Remembering to Never Forget


It happens at different times and in different contexts. Often it’s when the weather is bad. I bundle up in my warm black winter coat, wrap the scarf around my neck, pull on the gloves, grab the watchman knit cap and put that on, and finally start my car from my iPhone so the car will be nice and comfortable and the seat warmer will be fired up. 

As I walk to the car, insulated from the terrible wind and cold, it comes to me like a chyron at the bottom of a tv screen. What was such weather like for people in concentration camps? How did they endure the unspeakable cold dressed only in pajamas and wooden clogs? How did they tolerate standing in the cold every day as the SS guards did the daily count? 

When I read survivors’ accounts, it’s not as if they have a simple answer to the question, “How did you survive the concentration camps? How did you persevere? What was your secret?” They simply did whatever they could to stay alive. The angel of Death was so present in every second of every day. I doubt many believed that they would make it.

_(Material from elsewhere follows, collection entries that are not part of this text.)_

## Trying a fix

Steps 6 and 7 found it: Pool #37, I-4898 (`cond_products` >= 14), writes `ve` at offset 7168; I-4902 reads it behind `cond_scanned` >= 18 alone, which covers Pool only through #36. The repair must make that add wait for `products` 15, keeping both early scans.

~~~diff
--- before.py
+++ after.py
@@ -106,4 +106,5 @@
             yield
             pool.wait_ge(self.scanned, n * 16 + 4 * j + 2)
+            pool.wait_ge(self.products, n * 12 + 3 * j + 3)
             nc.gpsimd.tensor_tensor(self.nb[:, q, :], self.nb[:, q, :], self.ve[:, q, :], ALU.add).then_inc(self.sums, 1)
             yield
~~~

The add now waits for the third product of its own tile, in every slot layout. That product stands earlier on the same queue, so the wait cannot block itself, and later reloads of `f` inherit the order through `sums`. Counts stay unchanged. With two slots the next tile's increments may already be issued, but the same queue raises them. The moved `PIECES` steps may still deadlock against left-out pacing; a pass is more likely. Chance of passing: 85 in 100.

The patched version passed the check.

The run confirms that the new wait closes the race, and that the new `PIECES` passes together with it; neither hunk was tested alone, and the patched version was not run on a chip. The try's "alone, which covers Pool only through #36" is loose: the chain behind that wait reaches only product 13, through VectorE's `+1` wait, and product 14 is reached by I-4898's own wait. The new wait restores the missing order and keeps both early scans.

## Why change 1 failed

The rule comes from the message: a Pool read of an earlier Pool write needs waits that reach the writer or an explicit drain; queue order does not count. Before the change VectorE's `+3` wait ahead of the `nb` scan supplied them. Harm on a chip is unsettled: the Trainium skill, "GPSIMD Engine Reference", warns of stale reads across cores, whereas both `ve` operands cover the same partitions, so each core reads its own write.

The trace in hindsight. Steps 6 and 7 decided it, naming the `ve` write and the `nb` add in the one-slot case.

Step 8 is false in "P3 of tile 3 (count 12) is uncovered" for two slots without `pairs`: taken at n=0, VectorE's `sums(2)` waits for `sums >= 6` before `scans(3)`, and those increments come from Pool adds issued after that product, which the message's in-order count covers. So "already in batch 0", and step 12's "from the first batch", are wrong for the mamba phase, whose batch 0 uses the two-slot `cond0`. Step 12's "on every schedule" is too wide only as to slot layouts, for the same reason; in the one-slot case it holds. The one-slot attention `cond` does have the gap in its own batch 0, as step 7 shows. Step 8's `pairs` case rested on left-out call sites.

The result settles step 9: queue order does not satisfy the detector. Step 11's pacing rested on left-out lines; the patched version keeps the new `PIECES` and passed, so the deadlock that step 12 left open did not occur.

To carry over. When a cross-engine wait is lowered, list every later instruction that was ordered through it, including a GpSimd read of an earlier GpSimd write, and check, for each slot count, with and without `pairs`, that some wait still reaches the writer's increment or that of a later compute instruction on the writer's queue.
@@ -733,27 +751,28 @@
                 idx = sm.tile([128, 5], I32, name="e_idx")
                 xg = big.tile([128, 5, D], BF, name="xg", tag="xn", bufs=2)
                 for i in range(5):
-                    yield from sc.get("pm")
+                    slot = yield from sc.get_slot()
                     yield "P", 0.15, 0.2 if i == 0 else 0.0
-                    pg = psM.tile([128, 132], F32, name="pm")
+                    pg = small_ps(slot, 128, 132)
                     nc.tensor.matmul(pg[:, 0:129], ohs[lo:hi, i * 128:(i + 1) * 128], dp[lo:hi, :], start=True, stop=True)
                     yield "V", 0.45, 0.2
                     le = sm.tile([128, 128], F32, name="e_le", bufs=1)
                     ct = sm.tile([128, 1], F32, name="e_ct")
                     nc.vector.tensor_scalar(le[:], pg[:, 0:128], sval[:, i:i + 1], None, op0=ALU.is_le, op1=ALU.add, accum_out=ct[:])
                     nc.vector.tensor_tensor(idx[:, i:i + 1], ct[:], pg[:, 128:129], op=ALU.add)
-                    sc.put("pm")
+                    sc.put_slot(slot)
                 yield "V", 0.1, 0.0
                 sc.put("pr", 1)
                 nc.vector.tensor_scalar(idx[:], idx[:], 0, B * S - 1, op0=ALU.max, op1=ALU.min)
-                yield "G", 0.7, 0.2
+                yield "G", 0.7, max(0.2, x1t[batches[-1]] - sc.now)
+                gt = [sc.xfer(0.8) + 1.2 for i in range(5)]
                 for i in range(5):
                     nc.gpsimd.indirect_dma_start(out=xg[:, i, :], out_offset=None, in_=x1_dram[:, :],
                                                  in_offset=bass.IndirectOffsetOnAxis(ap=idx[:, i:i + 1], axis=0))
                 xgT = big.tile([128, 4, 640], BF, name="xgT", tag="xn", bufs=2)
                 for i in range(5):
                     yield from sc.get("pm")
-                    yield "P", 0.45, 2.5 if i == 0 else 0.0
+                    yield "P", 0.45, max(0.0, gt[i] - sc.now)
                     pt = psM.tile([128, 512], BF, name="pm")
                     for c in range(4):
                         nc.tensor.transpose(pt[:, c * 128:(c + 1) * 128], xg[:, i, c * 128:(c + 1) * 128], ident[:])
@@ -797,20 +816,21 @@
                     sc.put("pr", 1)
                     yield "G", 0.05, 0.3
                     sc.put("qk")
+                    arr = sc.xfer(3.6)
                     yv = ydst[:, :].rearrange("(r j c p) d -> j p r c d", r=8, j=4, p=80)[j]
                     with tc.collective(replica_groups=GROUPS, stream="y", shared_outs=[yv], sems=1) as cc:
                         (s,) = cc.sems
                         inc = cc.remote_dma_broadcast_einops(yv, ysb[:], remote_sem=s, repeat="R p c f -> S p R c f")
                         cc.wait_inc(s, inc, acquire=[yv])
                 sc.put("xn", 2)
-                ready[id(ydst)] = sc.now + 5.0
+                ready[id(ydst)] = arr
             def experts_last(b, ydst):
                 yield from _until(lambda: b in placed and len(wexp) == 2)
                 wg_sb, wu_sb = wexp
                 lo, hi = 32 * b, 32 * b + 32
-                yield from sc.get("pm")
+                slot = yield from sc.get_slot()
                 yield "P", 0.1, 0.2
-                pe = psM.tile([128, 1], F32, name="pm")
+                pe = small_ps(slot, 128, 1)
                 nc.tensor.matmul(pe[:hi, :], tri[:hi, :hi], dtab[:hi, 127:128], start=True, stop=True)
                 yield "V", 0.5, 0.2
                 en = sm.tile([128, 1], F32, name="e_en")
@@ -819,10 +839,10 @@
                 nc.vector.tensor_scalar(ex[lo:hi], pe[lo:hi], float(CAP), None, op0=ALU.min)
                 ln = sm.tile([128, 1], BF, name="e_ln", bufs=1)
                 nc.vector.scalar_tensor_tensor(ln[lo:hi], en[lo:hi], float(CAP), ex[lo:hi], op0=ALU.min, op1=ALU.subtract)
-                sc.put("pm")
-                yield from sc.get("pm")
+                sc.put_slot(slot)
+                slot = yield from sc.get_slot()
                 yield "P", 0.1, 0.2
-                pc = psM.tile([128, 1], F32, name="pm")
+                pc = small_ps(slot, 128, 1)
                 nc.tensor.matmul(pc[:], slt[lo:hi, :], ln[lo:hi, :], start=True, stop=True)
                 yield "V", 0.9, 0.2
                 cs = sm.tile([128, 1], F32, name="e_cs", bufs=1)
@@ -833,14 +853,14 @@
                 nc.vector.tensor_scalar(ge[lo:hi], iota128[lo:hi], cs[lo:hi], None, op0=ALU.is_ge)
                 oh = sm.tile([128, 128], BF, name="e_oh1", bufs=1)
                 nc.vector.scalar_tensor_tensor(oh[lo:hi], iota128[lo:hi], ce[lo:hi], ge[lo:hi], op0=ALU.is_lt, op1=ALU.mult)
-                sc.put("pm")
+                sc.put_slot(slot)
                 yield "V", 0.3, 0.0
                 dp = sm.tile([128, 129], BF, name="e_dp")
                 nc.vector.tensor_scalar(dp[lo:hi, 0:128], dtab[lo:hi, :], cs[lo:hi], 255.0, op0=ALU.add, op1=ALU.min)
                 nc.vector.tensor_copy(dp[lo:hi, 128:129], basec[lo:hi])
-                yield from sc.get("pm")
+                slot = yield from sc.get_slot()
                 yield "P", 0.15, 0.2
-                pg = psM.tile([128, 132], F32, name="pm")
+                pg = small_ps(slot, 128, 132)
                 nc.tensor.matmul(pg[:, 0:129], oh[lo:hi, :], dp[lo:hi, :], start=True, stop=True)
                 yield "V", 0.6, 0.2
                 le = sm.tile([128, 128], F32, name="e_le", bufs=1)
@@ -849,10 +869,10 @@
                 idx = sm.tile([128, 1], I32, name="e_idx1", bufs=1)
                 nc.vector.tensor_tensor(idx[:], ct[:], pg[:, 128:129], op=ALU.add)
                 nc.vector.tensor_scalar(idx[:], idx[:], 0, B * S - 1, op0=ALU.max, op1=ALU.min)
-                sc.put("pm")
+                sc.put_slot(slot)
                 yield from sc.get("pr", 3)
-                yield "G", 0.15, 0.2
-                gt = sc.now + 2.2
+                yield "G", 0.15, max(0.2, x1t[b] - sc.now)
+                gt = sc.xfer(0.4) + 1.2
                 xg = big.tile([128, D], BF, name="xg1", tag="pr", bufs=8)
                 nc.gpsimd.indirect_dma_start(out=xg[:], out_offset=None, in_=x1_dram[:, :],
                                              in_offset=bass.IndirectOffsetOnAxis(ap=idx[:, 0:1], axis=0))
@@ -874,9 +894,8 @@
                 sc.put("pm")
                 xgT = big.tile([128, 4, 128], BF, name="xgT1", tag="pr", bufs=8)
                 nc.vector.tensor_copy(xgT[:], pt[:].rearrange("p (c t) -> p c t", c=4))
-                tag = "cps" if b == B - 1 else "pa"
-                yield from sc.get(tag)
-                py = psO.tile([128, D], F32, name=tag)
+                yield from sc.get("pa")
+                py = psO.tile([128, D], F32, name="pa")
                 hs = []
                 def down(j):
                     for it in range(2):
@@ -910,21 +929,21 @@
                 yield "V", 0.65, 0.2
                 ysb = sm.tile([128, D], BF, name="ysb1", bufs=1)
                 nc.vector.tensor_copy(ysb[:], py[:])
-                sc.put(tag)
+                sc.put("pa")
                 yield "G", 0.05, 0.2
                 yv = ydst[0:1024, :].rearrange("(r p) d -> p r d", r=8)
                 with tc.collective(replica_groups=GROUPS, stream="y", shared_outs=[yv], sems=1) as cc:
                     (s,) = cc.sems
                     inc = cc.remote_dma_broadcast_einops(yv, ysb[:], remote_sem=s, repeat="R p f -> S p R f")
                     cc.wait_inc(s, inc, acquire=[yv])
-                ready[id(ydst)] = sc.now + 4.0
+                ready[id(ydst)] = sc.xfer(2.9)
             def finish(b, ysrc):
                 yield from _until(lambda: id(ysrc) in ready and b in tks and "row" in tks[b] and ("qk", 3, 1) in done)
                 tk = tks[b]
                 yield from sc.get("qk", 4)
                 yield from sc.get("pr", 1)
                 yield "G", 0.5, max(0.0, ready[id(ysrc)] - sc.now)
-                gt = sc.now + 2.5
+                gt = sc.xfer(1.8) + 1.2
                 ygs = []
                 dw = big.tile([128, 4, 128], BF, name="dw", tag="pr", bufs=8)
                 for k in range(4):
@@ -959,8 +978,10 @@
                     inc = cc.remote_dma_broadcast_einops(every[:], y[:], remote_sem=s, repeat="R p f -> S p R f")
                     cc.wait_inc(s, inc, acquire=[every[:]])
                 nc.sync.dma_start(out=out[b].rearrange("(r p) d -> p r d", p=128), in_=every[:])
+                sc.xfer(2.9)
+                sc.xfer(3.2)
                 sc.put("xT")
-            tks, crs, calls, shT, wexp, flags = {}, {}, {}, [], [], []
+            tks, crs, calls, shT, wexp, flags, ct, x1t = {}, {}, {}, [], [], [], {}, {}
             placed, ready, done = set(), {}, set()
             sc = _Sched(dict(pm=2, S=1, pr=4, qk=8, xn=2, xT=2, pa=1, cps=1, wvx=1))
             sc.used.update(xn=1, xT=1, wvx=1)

 To be fair to the survivors and to the ones who did not survive, bravery and courage didn’t have much at all to do with it. The simple fact is that, for so many survivors of the camps, it was all about luck. Sure, we know that victims did better when they had someone else to depend on. Two people scrounging for food, looking to grab an extra blanket from someone who had just died, and just looking out for each other was very powerful, and more efficient than being on one’s own. It also helped, according to survivors with whom I’ve spoken over the years, to have a friend who could remind you that you were still a human.

 With the capriciousness of every moment, just being in the right place at the right time was crucial. Which, of course, could not generally be planned for at all. An angry or bored SS officer could just as easily shoot someone standing in a line as he could walk right by them. One could get assigned a very dangerous work detail – or pick up stones from a field. Life was reduced to the most basic elements: stay warm, quietly obey orders, keep your eyes down, eat whatever you could find, keep moving. There was no moral order, no organizing principle beyond the imperative to keep breathing. 

As I reflect on the insufferable, detestable ordeals of our people during the Holocaust, I inevitably absorb these moments of horror, and I wonder: what would’ve happened to me? Would I – could I – have ever survived such unmitigated privation? I can’t imagine surviving a week in a concentration camp. Not to mention that so many people of my age were gassed right away. But in fact, the randomness of life and death, particularly in the camps, makes such speculation specious. Who in their right mind could ever imagine surviving in Hell? 

This much I know. I have been blessed in my life to know many survivors who came to this country, injured, traumatized, orphaned, alone. Some, like my father, were permanently damaged by their wartime experience of death and cruelty and loss. Others, who experienced far worse torture and pain than my father, ended up able to build a new life, despite it all. Such people have proven to me that it is actually possible for humans to move through deepest darkness and not succumb to the night. 

We officially remember the Holocaust on Yom HaShoah. But unofficially, there are those of us who think of the Holocaust every day. Because of the weather. Because we see smoke stacks. Because we hear a story. Because the Holocaust opened a wound the size of 6 million people. Because it’s testimony. Because the Holocaust is our story, a story that still reverberates across time.